[Start of Attachment]

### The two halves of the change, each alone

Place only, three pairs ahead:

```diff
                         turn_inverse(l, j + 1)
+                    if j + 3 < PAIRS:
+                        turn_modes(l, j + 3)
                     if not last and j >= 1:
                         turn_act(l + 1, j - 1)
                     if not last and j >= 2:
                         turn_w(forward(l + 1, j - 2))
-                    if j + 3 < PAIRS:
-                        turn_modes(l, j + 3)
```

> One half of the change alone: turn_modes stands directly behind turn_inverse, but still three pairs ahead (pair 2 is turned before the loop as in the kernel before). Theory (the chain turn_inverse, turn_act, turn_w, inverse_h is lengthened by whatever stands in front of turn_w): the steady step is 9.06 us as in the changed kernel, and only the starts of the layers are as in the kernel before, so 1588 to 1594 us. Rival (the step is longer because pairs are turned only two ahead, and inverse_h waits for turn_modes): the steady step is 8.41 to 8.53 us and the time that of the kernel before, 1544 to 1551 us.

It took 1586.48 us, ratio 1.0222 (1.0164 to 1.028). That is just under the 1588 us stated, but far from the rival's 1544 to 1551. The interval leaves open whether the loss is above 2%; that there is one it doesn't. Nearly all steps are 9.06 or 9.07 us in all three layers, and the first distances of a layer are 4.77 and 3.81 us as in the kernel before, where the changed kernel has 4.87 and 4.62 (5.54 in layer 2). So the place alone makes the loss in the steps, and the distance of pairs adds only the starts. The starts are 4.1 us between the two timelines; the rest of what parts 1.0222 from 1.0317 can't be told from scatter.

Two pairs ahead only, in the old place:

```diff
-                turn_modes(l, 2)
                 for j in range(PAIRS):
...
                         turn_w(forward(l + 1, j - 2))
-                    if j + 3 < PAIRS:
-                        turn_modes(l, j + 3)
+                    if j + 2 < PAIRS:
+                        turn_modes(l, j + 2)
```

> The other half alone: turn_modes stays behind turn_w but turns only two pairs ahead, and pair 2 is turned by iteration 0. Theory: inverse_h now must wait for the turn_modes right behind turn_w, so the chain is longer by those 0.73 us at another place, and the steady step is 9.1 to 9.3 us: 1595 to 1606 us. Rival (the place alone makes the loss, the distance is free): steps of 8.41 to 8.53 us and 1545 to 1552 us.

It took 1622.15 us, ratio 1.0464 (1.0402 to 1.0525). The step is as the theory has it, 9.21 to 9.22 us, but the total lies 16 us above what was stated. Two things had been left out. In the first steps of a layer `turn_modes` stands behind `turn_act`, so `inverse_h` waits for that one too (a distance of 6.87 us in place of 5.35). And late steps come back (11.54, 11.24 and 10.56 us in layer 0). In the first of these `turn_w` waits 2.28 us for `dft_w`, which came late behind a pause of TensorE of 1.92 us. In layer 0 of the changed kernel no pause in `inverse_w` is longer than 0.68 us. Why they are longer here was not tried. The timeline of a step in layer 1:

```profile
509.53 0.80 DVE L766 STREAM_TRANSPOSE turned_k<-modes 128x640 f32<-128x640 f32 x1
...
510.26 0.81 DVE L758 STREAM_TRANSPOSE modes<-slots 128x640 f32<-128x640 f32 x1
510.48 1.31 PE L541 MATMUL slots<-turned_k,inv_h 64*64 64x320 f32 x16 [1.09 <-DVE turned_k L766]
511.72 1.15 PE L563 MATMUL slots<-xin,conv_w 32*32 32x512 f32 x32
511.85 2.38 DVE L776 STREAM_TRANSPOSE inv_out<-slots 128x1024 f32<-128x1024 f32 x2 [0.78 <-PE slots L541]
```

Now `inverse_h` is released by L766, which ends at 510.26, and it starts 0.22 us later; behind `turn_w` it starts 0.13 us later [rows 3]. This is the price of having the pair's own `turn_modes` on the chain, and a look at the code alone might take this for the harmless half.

[End of Attachment]

__Instructions for the task__
Tally the lines of the listing above that contain the word "MATMUL" and state the result as a bare number.

__Written response__
2